Behandlung von Wadenkrämpfen

Die Behandlung von Wadenkrämpfen richtet sich in erster Linie nach der Ursache.

  • Magnesiumtherapie: Ist nicht mehr ausreichend Magnesium in den Depots vorhanden, empfiehlt sich eine Therapie mit Magnesium, um die körpereigenen Speicher wieder aufzufüllen und die Balance des Elektrolyt-Gleichgewichts wiederherzustellen. Eine Dosierung von täglich 350 bis 400 mg Magnesium ist insbesondere für den Therapie-Einstieg geeignet. Die Einnahme von Magnesium hilft nicht von heute auf morgen gegen Wadenkrämpfe. Der Vorteil: Magnesium bietet, im Vergleich zu anderen Wirkstoffen, die Möglichkeit einer ursächlichen Behandlung von Wadenkrämpfen*. Wirkstoffe wie zum Beispiel Chininsulfat weisen zudem häufig ein höheres Nebenwirkungspotenzial auf, während Magnesium für seine gute Verträglichkeit bekannt ist. Insofern eignet sich die Einnahme von Magnesium in der Regel auch, wenn Wadenkrämpfe in der Schwangerschaft und Stillzeit auftreten.

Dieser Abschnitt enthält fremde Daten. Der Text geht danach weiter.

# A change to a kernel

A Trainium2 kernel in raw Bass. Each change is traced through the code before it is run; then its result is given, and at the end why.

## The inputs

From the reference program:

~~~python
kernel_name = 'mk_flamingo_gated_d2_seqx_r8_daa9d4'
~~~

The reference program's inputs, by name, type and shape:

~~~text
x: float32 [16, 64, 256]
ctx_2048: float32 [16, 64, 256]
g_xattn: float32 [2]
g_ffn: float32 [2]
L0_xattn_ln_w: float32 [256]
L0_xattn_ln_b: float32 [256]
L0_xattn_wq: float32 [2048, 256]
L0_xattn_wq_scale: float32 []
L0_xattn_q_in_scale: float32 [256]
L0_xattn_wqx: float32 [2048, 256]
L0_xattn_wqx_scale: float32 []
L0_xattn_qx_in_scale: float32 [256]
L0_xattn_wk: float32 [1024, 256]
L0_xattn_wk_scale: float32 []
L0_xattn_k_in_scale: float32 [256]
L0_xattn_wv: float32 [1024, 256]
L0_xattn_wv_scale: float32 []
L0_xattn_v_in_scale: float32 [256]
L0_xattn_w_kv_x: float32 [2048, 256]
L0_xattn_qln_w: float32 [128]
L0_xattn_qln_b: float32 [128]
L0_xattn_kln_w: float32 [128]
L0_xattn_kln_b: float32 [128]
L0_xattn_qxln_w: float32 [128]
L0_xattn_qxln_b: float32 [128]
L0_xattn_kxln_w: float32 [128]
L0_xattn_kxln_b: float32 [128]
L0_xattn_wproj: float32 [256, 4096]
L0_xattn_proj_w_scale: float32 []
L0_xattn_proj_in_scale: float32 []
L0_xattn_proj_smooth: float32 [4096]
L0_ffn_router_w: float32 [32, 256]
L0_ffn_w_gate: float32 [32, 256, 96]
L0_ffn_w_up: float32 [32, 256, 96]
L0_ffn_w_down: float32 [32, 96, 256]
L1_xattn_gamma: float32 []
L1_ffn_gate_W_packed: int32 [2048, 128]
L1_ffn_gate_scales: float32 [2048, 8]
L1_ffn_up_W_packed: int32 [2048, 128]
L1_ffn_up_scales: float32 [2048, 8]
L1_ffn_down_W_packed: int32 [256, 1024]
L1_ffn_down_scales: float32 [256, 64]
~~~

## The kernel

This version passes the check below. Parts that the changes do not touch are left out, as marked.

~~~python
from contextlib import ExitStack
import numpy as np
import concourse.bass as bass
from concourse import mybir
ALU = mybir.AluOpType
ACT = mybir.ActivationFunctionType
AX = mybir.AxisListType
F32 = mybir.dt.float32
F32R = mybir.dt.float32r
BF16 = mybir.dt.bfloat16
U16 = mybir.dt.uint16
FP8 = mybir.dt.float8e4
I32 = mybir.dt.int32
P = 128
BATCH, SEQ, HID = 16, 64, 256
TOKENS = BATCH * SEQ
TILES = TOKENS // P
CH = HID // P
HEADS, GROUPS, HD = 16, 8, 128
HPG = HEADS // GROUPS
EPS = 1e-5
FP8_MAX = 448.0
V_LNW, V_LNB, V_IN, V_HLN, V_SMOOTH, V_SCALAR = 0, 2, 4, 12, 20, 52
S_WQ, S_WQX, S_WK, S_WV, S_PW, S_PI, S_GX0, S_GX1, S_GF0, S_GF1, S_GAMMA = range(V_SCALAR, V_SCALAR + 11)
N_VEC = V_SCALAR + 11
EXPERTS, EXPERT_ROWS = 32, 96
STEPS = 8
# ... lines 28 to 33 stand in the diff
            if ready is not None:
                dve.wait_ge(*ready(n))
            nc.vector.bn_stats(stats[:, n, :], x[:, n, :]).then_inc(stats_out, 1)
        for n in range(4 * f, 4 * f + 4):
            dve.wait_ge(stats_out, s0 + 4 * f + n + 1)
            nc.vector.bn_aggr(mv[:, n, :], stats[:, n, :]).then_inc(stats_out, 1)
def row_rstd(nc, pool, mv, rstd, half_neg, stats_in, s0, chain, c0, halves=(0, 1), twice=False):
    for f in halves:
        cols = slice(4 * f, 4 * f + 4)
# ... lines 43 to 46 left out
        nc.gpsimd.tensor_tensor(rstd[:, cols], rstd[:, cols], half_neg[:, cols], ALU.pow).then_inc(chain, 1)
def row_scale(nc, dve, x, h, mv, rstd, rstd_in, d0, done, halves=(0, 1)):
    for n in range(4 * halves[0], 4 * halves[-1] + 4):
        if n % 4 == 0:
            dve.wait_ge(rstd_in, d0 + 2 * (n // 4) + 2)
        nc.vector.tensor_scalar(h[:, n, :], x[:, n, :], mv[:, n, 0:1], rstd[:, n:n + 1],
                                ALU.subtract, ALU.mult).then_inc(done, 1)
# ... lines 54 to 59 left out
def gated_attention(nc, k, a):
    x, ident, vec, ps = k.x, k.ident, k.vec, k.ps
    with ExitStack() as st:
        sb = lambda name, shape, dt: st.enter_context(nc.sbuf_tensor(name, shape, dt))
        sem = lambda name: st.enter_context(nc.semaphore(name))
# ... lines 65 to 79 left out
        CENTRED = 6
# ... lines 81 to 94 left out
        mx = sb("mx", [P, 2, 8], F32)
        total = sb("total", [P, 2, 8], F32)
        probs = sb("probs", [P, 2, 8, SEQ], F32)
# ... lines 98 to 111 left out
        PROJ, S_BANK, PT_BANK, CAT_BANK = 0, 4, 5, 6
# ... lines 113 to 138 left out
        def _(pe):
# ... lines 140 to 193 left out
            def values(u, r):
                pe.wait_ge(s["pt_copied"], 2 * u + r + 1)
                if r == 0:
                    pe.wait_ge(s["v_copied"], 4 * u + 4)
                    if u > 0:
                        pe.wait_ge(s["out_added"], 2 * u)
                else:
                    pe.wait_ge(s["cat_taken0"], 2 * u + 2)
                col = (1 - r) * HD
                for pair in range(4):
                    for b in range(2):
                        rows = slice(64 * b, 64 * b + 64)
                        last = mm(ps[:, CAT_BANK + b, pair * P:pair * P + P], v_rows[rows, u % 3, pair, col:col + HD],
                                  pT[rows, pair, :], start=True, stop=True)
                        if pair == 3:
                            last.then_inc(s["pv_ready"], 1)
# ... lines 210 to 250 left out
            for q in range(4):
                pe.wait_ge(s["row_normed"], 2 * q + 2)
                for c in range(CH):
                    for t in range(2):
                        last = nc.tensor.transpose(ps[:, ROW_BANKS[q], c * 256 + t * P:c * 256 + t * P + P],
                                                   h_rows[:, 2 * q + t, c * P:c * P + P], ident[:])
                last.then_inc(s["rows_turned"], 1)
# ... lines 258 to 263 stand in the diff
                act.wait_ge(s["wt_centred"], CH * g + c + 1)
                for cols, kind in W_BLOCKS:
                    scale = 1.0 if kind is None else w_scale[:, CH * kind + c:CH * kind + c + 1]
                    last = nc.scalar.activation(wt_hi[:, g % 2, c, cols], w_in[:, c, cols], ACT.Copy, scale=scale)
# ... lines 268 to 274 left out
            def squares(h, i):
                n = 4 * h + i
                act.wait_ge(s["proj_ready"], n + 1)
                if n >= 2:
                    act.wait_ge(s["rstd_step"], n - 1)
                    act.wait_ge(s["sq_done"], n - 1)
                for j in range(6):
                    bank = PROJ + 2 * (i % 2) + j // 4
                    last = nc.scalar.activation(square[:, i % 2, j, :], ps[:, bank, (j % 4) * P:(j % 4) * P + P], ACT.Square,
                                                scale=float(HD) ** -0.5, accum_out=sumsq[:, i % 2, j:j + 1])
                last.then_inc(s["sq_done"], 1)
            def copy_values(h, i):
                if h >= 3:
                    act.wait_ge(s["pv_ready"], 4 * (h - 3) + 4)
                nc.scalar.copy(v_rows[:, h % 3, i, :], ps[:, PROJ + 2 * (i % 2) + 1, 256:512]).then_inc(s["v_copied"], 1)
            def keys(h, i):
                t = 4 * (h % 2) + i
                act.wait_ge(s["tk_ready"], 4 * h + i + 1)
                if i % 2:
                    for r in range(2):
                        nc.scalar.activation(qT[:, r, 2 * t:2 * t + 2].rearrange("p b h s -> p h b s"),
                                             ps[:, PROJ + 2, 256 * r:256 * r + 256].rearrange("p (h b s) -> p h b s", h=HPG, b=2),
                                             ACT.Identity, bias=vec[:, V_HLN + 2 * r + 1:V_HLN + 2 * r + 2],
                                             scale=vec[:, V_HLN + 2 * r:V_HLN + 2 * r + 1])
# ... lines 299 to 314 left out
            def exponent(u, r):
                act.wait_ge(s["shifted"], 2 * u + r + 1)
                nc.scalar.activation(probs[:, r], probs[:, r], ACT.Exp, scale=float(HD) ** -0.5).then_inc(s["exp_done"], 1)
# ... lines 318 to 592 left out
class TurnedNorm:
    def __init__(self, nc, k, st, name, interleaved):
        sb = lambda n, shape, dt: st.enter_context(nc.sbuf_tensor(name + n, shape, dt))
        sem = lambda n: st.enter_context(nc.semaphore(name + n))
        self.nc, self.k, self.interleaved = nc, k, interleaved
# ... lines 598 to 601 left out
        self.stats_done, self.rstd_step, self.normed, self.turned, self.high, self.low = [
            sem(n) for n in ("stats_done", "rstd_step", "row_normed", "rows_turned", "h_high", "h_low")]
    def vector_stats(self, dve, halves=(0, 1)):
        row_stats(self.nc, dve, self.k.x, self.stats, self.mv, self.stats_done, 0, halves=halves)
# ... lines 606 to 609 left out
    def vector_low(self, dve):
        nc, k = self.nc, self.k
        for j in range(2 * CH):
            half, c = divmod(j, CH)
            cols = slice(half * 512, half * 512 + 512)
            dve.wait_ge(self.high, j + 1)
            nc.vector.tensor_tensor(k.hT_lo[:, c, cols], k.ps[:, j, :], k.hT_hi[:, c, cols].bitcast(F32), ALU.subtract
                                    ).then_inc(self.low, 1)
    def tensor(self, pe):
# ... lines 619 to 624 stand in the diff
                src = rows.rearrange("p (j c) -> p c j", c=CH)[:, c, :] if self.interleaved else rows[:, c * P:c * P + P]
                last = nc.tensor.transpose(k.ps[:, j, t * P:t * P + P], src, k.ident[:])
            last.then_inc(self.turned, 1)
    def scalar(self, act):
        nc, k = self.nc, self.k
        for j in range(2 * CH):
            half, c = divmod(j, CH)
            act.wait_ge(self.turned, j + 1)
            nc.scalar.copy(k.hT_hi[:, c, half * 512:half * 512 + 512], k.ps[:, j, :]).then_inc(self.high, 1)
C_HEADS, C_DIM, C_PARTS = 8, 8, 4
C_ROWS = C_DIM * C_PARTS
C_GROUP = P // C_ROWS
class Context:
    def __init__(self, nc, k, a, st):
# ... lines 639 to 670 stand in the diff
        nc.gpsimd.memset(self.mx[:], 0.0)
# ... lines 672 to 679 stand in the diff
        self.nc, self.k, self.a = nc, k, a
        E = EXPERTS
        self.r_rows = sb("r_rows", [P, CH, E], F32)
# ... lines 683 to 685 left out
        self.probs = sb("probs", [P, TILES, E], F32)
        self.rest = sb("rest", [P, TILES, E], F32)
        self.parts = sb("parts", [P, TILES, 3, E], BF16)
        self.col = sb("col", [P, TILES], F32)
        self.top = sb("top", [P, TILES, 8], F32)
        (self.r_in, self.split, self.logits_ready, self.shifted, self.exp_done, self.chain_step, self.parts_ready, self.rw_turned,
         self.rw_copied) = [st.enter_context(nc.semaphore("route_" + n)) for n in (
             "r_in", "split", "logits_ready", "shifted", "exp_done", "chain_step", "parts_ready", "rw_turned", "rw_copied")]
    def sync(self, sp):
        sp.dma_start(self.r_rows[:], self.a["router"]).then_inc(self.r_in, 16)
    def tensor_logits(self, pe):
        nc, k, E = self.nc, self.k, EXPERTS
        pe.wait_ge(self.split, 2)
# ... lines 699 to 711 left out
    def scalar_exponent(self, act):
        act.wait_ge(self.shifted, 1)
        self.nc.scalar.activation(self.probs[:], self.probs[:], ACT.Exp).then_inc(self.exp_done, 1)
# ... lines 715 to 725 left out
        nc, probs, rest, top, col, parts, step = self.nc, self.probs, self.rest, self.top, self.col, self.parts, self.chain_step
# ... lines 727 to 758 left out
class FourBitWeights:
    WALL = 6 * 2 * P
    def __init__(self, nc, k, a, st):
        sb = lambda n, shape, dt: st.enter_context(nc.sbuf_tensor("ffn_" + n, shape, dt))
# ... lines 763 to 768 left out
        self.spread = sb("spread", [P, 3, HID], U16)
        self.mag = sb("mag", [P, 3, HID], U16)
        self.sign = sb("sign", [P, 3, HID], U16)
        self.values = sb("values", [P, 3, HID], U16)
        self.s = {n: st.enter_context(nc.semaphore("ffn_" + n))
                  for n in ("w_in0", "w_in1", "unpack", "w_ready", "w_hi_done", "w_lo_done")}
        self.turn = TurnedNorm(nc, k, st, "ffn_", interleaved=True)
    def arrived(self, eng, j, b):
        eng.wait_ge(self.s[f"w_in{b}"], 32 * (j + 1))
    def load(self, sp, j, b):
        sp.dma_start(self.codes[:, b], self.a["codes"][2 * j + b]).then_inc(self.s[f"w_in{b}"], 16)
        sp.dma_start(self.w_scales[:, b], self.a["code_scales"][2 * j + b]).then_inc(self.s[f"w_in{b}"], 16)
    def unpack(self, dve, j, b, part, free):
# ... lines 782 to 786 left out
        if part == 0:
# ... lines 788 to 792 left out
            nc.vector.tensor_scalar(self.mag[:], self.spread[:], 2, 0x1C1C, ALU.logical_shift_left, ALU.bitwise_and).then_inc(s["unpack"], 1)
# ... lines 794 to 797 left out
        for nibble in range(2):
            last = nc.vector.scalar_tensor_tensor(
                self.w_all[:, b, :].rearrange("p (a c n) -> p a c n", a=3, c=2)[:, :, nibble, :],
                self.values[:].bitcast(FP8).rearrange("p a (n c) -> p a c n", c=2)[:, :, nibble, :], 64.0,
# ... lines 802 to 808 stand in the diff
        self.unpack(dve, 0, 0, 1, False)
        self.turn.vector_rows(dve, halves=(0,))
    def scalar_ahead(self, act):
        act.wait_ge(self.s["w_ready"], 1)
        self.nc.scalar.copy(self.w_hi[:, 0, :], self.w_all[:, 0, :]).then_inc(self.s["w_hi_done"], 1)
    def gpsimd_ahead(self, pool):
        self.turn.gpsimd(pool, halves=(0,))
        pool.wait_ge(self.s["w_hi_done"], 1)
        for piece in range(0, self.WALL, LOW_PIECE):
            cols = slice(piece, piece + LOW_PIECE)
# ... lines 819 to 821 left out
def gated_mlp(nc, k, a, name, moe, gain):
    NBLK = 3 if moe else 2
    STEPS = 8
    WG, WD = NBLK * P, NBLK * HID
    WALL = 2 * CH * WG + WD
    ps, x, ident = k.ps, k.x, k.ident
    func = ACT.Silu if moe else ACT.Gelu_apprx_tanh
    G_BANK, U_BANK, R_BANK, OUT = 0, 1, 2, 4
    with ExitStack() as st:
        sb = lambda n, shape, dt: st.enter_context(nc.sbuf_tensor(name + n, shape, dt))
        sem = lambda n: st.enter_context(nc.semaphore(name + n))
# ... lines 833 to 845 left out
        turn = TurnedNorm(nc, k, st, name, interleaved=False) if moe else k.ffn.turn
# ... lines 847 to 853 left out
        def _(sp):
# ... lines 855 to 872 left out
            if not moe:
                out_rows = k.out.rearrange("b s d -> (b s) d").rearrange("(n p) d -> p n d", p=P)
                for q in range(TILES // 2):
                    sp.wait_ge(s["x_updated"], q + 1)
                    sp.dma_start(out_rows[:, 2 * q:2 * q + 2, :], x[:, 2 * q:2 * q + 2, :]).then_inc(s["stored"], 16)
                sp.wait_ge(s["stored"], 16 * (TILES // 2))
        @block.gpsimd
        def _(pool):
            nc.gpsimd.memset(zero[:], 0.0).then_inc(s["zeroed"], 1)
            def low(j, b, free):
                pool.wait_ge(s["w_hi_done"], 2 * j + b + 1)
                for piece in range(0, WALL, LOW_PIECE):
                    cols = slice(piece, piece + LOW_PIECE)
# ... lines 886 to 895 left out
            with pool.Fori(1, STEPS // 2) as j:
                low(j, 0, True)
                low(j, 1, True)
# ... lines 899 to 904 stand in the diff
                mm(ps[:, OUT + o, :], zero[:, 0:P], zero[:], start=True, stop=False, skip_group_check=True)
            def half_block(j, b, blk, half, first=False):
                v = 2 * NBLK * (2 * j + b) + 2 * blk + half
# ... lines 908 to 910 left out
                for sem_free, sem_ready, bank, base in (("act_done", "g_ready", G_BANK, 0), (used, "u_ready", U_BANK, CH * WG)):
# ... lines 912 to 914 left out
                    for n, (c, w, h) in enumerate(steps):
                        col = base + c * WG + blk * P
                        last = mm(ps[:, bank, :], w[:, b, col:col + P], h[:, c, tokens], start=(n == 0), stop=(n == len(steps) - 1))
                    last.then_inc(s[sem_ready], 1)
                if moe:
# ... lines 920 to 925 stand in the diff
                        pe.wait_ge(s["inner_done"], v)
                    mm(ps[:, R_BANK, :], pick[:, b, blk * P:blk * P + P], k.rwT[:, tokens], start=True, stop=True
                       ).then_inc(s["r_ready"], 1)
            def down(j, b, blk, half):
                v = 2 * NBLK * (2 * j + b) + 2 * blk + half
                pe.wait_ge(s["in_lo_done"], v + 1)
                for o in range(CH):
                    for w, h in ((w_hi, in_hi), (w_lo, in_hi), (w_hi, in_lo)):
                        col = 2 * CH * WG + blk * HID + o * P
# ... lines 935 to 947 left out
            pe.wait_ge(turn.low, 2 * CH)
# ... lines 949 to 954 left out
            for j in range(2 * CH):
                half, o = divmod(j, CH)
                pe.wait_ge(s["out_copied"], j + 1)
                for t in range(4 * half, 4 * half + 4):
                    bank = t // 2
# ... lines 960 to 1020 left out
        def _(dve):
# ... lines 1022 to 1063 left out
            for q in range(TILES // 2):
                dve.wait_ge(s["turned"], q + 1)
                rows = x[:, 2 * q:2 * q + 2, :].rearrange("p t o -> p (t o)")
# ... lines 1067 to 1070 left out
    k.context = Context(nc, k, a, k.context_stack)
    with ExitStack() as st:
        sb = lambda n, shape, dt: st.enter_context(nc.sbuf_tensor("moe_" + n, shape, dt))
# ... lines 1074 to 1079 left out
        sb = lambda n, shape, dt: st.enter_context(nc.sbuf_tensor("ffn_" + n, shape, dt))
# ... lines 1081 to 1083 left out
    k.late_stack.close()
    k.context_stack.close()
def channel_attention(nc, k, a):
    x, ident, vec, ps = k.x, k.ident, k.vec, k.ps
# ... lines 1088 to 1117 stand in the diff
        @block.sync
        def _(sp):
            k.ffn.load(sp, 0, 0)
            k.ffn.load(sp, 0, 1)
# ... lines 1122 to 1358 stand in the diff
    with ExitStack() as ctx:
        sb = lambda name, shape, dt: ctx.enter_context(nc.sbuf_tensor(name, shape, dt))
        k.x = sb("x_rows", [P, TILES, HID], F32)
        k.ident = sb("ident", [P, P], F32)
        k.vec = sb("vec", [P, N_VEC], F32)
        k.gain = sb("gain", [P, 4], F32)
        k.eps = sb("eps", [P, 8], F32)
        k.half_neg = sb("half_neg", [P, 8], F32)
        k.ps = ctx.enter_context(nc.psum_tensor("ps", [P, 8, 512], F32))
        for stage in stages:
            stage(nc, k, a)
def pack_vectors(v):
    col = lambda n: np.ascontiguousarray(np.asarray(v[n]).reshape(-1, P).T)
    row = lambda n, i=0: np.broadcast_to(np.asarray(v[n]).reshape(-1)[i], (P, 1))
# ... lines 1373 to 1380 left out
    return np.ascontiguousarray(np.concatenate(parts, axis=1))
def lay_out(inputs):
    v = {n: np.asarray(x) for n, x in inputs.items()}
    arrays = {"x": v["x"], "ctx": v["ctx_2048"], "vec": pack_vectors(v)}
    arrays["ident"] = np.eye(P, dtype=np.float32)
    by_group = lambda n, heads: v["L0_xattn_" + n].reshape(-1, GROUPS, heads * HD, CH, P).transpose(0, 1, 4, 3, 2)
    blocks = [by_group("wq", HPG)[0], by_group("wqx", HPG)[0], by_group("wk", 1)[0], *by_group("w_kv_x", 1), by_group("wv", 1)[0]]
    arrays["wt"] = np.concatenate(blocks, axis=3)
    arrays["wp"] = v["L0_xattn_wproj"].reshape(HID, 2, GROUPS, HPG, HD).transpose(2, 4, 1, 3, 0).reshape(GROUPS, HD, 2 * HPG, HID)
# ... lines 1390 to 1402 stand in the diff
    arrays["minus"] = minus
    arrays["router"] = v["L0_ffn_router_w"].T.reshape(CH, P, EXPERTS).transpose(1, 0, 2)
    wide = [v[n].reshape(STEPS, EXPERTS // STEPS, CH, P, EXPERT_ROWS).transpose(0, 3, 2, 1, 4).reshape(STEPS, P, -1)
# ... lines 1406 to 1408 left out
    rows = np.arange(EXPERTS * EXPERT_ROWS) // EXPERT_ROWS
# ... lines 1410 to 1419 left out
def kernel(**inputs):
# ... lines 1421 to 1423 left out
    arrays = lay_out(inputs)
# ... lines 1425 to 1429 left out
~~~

  • Chininsulfat: Verschreibungspflichtige Chininpräparate - dazu schreibt die Deutsche Gesellschaft für Neurologie: "Erst wenn alle behandelbaren Ursachen ausgeschlossen wurden und eine Magnesiumtherapie versucht wurde, sollten bei häufigen und sehr schmerzhaften Krämpfen Chininpräparate zum Einsatz kommen, so die derzeitige Leitlinienempfehlung."
  • Gurkenwasser: Eine Studie in den USA bewies, dass Gurkenwasser, also die Einlegeflüssigkeit von sauren Gurken, die Länge der Muskelkrämpfe bei dehydrierten Menschen tatsächlich verkürzt - und zwar um die Hälfte der Zeit. Die Versuchspersonen nahmen dabei einen Mililiter Gurkenwasser je Kilogramm Körpergewicht zu sich.
  • Homöopathie: In der Homöopathie kennt man verschiedene Mittel, die bei Muskelkrämpfen entspannend und auch schmerzlindern wirken. Bei der individuellen Behandlung von Wadenkrämpfen werden sowohl die Ursache der Muskelanspannung als auch die Ausprägung der Krämpfe genau berücksichtigt.
  • Akupunktur: Nach der Vorstellung der Traditionellen Chinesischen Medizin (TCM) sind für eine ausgewogene Muskelfunktion vor allem die beiden Organe Leber und Milz zuständig.